How can we reproduce it (as minimally and precisely as possible)?
- Add a piece of codes in func (w *WAL) sync() function to simulate fdatasync stuck
func (w *WAL) sync() error {
if w.encoder != nil {
if err := w.encoder.flush(); err != nil {
return err
}
}
start := time.Now()
err := fileutil.Fdatasync(w.tail().File)
//Simulate fdatasync is stuck
if fileutil.Exist("/run/etcd/fdatasync_block") {
f, err := ioutil.ReadFile("/run/etcd/fdatasync_block")
if err == nil {
str_num := strings.Trim(string(f), "\n")
block_duration, err := strconv.Atoi(str_num)
if err == nil {
time.Sleep(time.Duration(block_duration) * time.Second)
} else {
if w.lg != nil {
w.lg.Warn("Atoi error", zap.Error(err))
}
}
}
}
took := time.Since(start)
if took > warnSyncDuration {
if w.lg != nil {
w.lg.Warn(
"slow fdatasync",
zap.Duration("took", took),
zap.Duration("expected-duration", warnSyncDuration),
)
} else {
plog.Warningf("sync duration of %v, expected less than %v", took, warnSyncDuration)
}
}
walFsyncSec.Observe(took.Seconds())
return err
}
- Compile etcd with above changes.
- Apply the etcd patch in a cluster and restart them.

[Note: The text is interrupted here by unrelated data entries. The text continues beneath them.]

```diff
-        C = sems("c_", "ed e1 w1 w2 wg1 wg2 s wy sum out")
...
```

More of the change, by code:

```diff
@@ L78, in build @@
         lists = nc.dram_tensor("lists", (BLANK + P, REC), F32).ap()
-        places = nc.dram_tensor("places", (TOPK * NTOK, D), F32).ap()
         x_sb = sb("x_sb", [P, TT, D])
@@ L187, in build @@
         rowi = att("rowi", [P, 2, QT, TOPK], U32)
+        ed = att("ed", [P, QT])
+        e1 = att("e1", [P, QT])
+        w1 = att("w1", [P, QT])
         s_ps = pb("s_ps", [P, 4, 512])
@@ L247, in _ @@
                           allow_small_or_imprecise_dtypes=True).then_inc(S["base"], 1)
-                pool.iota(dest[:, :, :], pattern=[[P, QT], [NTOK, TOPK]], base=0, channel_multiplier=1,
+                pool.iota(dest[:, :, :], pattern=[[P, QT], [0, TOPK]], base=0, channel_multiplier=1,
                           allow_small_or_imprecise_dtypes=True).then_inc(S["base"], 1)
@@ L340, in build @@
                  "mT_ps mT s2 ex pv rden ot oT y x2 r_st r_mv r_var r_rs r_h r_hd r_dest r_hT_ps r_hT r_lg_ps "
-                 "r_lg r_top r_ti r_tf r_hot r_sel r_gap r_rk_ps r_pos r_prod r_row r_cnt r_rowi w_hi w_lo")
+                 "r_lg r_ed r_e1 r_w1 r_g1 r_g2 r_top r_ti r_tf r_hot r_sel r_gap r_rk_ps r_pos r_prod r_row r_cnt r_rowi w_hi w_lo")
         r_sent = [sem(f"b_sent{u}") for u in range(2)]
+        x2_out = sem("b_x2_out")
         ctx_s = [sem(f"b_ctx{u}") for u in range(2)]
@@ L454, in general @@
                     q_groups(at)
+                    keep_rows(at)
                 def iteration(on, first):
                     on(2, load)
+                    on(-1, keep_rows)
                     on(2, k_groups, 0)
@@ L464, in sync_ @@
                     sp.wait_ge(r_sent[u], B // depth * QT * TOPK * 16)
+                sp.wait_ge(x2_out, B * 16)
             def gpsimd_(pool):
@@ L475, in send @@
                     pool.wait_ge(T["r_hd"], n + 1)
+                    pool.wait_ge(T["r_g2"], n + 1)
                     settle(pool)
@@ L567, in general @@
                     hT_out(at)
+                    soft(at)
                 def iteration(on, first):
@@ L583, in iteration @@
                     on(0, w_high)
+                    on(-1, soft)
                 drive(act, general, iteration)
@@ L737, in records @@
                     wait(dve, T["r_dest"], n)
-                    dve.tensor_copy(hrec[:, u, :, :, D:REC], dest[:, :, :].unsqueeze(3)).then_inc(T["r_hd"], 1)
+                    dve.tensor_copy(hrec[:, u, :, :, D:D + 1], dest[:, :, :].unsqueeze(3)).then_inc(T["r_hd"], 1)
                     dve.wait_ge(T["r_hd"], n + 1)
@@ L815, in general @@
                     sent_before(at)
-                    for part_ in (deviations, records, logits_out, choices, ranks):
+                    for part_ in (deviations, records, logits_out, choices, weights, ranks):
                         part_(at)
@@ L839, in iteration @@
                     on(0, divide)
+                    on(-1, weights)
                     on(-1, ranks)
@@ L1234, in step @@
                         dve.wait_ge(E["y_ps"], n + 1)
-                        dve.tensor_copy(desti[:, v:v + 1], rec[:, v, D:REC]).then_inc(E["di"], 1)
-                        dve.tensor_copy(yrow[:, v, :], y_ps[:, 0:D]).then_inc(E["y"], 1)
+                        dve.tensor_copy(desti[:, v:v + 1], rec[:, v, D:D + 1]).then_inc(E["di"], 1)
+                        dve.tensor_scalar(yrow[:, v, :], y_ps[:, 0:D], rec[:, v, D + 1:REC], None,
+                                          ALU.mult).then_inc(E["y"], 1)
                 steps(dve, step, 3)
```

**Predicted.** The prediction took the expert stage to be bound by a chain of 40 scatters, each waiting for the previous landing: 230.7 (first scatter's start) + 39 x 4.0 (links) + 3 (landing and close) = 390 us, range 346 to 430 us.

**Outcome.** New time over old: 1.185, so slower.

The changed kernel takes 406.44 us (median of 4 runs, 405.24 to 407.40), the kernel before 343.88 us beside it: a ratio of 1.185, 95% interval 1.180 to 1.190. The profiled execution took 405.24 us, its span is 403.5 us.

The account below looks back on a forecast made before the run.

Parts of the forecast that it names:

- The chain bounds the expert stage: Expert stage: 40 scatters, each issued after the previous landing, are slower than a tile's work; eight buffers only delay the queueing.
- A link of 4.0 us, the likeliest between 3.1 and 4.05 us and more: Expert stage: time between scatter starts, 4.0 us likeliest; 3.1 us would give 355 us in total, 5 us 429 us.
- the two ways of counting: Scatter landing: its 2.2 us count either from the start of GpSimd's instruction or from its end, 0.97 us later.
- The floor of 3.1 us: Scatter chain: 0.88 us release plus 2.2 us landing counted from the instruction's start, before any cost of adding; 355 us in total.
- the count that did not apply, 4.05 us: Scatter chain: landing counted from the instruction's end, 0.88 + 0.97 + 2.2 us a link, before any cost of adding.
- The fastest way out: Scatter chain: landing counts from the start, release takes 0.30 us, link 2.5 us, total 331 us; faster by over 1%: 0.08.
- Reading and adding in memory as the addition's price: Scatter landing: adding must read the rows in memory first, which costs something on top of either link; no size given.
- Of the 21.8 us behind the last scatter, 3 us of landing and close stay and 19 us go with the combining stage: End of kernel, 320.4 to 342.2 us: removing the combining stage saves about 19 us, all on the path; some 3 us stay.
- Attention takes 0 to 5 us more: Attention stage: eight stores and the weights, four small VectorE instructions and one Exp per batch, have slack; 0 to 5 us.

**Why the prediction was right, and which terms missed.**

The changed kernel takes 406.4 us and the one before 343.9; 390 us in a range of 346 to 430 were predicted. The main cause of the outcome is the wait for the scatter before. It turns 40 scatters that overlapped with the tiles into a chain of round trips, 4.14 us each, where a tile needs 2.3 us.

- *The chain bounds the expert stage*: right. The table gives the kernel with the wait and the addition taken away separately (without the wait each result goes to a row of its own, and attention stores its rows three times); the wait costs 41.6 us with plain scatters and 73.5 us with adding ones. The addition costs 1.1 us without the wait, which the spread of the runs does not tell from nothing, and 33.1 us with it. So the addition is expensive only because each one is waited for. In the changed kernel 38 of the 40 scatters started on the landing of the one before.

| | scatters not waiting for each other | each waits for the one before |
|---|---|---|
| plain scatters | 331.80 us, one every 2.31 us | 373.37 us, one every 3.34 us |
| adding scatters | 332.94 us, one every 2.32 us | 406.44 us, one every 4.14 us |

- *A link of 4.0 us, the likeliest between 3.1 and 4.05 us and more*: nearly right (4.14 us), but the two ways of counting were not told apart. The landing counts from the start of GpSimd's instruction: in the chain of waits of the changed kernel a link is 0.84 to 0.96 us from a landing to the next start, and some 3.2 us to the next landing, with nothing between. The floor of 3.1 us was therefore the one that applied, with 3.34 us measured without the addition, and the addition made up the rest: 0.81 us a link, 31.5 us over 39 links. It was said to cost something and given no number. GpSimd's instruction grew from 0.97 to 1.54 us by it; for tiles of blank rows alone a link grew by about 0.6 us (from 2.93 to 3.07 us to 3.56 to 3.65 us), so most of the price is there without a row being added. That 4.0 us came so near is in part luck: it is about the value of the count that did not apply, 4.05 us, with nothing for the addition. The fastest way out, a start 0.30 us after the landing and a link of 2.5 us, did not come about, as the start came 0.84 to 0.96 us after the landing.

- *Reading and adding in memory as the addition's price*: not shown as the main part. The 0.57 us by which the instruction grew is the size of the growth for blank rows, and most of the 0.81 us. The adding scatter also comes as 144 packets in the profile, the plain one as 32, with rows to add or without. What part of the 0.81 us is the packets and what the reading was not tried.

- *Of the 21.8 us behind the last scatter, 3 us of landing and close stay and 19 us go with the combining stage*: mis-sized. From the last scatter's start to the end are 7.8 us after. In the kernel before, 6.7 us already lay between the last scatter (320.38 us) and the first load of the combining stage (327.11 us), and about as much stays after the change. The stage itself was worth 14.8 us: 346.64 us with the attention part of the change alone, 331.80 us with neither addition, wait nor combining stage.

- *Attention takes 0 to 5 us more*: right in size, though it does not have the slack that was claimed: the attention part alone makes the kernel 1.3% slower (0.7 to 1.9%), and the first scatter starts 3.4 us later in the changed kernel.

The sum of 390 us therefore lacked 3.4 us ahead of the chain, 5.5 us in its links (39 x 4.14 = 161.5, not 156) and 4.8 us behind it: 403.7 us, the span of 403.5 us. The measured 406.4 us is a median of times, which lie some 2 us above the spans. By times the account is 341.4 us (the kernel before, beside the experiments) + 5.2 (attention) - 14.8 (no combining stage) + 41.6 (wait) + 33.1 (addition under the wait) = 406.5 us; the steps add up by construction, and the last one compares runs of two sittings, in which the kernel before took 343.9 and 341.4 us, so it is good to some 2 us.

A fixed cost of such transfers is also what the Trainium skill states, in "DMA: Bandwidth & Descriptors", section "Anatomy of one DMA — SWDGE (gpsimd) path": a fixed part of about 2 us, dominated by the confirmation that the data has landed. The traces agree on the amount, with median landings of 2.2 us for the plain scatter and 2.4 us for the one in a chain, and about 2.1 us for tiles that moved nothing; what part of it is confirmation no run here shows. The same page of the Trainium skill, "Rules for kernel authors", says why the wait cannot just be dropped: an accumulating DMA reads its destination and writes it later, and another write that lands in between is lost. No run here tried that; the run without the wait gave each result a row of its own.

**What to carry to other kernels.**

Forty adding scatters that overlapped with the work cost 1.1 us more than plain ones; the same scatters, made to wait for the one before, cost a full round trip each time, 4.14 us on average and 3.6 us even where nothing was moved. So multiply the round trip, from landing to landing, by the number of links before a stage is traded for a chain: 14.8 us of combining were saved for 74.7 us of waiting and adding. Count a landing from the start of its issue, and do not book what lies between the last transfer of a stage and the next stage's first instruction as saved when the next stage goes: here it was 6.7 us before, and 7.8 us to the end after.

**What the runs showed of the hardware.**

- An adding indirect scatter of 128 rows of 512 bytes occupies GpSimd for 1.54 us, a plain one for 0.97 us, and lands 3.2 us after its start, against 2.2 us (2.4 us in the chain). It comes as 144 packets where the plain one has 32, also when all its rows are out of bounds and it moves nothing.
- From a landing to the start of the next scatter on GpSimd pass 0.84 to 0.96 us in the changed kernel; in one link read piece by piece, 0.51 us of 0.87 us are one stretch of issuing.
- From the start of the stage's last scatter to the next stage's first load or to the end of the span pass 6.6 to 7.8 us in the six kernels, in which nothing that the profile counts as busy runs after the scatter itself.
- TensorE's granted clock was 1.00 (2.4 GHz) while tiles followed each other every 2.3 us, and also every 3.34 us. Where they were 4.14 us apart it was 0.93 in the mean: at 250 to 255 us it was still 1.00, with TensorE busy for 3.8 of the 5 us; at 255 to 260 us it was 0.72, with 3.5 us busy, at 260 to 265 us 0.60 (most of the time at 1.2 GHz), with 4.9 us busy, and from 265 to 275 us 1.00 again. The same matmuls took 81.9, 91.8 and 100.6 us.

- Grant 3 leases with 10 seconds ttl.
- Keep different lease alive on different etcd node.
- Start to simulate fdatasync blocking on leader etcd with below commands:
mkdir /run/etcd; echo 60 > /run/etcd/fdatasync_block
- Put a kv to trigger fdatasync.
- Wait for etcd leader changing.
- Check the time to live of the lease on the new etcd leader which is kept alive on the old leader, you will see it’s expired but the keeping alive is on going on the old leader.
- Wait for about 60 seconds, the other two leases will be revoked after the old leader is recovered.

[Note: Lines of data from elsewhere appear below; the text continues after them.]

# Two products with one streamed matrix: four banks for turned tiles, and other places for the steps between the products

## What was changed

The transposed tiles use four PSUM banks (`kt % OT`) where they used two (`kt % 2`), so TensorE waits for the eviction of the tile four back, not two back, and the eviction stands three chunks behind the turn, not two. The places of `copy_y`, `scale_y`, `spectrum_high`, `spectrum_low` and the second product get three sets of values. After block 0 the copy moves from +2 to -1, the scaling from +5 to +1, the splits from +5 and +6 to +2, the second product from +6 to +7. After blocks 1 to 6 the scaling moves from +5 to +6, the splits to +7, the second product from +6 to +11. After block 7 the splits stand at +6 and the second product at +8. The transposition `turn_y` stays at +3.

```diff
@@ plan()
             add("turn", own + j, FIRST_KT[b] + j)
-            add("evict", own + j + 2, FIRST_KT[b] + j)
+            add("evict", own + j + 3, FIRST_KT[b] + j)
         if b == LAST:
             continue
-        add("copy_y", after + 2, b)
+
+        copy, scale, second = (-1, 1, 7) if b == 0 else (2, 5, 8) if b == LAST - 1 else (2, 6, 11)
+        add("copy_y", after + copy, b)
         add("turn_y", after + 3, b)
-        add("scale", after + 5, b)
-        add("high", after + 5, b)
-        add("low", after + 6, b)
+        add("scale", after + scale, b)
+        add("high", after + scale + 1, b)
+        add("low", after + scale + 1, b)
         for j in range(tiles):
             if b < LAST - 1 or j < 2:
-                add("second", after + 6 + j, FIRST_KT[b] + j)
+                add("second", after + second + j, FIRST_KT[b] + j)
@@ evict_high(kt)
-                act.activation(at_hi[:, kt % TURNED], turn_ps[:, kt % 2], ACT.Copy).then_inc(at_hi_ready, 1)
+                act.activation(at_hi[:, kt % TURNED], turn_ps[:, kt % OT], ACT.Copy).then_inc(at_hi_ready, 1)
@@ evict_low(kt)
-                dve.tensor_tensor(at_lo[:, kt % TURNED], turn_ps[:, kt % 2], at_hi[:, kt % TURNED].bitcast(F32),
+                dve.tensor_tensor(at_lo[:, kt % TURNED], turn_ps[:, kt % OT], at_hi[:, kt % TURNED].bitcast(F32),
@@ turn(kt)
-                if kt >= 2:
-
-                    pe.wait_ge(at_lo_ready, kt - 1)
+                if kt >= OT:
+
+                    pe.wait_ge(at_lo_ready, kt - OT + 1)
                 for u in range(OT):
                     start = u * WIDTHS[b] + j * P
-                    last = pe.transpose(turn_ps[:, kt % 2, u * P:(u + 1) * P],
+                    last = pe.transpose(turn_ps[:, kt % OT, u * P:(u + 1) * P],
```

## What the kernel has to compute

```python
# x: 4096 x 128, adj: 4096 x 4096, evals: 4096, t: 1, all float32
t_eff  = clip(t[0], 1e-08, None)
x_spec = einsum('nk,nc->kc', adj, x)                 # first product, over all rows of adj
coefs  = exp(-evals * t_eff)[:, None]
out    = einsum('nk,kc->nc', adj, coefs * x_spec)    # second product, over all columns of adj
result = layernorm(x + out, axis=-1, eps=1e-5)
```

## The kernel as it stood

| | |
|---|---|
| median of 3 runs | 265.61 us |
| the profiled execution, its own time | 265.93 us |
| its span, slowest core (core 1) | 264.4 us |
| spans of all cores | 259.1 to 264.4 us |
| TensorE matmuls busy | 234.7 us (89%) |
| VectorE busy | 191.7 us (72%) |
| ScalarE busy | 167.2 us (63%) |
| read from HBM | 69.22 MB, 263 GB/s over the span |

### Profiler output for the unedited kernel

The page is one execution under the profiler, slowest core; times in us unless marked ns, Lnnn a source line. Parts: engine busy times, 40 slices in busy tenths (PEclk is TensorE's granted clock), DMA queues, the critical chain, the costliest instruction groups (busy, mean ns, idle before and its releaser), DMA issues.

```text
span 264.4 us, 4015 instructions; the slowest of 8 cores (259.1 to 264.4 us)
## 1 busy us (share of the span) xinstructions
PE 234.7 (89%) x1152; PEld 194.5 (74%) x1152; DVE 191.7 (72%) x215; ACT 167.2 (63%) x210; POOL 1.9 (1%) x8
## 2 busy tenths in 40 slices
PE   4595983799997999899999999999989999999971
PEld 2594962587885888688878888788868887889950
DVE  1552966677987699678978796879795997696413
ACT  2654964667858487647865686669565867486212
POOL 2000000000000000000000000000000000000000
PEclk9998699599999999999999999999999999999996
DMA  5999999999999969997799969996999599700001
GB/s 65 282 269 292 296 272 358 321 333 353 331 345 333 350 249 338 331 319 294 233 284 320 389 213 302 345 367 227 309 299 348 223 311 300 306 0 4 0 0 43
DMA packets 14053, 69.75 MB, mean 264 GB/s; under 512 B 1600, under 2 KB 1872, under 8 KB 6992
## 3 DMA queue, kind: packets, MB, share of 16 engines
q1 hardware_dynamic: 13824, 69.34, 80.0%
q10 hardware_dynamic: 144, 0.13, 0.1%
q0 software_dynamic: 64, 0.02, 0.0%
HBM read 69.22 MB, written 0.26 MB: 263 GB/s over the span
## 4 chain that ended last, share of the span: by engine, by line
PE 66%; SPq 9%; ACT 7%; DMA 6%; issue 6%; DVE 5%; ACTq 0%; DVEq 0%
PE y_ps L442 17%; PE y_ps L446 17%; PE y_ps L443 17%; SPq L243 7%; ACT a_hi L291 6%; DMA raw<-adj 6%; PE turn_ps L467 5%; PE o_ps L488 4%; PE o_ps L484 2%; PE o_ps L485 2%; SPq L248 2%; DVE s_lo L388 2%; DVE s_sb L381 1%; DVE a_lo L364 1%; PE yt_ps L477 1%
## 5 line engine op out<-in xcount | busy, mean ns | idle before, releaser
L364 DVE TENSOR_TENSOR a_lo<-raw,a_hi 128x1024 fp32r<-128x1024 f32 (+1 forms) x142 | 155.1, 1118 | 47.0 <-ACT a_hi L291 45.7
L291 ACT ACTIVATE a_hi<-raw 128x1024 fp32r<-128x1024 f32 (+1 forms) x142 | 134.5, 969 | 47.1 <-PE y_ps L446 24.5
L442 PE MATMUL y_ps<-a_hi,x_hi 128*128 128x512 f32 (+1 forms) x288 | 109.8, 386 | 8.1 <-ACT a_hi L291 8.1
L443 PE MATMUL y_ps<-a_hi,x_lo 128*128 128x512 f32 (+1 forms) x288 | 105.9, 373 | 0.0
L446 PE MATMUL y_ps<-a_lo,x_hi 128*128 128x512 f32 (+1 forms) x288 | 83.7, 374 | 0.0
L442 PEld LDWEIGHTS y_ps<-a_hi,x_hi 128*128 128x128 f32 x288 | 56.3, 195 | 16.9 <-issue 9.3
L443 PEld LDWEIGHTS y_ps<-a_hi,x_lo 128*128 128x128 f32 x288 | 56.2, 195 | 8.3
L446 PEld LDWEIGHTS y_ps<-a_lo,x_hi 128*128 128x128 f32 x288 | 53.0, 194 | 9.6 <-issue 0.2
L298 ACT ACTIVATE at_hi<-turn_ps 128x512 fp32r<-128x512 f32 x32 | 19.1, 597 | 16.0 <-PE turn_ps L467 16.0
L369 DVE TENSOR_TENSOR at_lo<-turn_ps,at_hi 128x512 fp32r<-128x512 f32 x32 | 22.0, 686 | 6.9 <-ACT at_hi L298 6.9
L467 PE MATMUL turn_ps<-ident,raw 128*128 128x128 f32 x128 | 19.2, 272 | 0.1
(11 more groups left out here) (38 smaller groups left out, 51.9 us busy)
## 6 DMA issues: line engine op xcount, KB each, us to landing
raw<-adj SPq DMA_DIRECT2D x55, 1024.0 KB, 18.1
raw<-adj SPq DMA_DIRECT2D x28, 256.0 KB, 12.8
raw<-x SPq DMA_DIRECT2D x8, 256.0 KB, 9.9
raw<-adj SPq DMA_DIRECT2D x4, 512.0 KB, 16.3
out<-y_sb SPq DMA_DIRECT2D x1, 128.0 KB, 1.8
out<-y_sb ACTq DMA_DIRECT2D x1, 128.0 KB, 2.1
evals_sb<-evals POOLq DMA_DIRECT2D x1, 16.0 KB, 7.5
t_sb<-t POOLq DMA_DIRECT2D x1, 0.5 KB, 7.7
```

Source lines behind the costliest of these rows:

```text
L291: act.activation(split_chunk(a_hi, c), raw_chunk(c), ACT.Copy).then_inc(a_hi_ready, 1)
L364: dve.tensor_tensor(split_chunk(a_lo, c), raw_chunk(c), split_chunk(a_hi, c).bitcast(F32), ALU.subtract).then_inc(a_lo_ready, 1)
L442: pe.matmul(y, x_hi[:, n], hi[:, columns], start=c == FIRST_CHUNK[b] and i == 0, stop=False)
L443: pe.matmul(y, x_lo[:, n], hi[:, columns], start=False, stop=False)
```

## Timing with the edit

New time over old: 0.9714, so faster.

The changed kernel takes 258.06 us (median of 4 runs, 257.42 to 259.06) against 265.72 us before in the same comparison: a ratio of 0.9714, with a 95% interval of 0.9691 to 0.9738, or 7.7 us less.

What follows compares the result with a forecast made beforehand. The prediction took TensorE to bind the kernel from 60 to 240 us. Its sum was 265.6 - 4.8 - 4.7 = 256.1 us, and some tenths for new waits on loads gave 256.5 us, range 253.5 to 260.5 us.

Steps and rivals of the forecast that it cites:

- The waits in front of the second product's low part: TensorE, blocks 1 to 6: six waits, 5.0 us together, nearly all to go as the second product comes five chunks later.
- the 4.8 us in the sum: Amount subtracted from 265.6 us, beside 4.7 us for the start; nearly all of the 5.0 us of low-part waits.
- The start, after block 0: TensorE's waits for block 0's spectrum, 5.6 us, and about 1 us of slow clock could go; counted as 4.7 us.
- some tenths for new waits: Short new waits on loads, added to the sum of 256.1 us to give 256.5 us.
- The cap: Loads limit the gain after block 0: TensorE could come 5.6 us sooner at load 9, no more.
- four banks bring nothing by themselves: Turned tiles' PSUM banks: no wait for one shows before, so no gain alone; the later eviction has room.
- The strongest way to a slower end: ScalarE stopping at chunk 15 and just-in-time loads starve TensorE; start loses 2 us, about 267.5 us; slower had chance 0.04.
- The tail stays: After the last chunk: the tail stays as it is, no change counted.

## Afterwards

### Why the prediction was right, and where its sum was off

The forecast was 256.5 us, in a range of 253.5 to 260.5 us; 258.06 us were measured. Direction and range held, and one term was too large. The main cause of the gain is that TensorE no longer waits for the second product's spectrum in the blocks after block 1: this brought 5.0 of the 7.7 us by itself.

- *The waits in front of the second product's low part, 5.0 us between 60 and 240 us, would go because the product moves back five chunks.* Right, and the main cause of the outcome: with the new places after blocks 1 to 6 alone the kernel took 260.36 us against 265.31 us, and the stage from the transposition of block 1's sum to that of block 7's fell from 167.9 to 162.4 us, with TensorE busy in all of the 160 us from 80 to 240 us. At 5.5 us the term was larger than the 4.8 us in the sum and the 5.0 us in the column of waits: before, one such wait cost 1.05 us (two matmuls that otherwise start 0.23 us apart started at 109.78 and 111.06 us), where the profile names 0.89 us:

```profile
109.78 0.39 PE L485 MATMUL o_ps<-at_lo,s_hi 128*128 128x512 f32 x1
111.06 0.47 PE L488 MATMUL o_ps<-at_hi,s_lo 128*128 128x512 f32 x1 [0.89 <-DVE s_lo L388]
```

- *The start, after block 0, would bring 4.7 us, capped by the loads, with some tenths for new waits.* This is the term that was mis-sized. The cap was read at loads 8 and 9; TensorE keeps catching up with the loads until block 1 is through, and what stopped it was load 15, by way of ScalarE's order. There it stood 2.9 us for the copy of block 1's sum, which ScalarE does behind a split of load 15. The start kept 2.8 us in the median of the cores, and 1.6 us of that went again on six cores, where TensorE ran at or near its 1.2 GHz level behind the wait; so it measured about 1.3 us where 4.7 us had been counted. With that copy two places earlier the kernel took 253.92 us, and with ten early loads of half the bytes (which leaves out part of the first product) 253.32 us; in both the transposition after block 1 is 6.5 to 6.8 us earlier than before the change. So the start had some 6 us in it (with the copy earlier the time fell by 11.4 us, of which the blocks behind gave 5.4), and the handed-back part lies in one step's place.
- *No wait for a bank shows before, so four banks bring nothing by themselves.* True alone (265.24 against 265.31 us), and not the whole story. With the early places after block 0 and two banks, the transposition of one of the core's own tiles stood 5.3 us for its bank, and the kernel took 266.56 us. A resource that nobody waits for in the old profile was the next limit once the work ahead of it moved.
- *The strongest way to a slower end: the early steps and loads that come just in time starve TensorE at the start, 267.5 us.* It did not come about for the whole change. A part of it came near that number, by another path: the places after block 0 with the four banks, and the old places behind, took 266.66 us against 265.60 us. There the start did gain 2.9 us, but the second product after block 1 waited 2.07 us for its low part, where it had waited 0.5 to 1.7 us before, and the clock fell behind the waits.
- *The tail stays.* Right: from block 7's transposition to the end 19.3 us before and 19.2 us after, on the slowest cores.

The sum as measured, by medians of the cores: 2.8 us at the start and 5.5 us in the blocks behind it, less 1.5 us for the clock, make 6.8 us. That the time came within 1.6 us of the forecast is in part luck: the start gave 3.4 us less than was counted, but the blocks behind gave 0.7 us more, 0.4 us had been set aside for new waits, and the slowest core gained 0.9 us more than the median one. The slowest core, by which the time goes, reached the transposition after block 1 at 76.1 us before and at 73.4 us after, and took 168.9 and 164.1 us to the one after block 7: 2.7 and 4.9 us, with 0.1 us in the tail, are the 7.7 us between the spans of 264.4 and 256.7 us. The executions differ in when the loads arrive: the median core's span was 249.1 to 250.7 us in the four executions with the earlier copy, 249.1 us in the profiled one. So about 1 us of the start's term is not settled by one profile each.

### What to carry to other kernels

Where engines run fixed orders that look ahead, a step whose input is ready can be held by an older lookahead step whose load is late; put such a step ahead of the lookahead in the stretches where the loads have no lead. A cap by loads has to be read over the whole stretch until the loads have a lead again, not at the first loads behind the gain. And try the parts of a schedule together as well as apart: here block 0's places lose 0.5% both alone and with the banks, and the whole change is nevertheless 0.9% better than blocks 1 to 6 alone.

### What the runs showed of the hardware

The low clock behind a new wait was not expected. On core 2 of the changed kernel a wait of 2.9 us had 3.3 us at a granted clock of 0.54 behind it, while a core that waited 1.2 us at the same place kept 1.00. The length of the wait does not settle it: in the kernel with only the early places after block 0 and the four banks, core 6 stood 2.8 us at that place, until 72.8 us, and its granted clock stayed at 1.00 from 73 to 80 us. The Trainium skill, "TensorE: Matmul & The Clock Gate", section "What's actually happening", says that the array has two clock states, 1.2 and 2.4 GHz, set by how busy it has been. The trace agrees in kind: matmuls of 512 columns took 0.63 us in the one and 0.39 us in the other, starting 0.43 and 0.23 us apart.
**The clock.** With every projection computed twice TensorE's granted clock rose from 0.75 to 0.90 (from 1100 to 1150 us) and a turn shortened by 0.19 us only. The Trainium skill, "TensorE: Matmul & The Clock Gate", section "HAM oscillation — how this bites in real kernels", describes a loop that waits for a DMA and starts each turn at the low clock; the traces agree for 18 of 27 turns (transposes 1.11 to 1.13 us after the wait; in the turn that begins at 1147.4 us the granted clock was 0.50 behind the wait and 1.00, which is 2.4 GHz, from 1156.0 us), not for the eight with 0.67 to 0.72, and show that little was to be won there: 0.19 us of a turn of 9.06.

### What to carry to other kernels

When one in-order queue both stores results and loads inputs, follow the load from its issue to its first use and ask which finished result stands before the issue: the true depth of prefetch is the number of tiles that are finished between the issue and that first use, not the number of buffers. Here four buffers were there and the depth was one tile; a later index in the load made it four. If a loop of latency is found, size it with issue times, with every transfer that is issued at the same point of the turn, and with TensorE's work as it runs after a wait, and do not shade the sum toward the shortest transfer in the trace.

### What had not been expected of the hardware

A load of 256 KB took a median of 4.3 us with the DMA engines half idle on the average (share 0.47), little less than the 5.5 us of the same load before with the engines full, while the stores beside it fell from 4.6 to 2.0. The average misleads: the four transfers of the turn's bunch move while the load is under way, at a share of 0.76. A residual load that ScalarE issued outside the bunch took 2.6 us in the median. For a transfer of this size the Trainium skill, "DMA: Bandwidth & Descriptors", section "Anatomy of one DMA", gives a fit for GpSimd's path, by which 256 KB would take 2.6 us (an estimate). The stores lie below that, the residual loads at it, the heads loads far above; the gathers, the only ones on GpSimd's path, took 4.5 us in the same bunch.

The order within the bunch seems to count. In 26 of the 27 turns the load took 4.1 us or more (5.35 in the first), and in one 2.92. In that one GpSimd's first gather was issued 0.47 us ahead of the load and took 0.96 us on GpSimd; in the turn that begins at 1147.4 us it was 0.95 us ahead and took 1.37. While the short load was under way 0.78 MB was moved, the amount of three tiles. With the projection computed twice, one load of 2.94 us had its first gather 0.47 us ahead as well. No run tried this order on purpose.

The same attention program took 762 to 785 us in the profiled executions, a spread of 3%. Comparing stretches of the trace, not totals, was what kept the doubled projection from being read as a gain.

Anything else we need to know?
No response
Etcd version (please run commands below)
$ etcd --version
etcd Version: 3.4.3
Git SHA: 3cf2f69b5
Go Version: go1.14
Go OS/Arch: linux/amd64
$ etcdctl version
etcdctl version: 3.4.3
API version: 3.4
Etcd configuration (command line flags or environment variables)
paste your configuration here
Etcd debug information (please run commands below, feel free to obfuscate the IP address or FQDN in the output)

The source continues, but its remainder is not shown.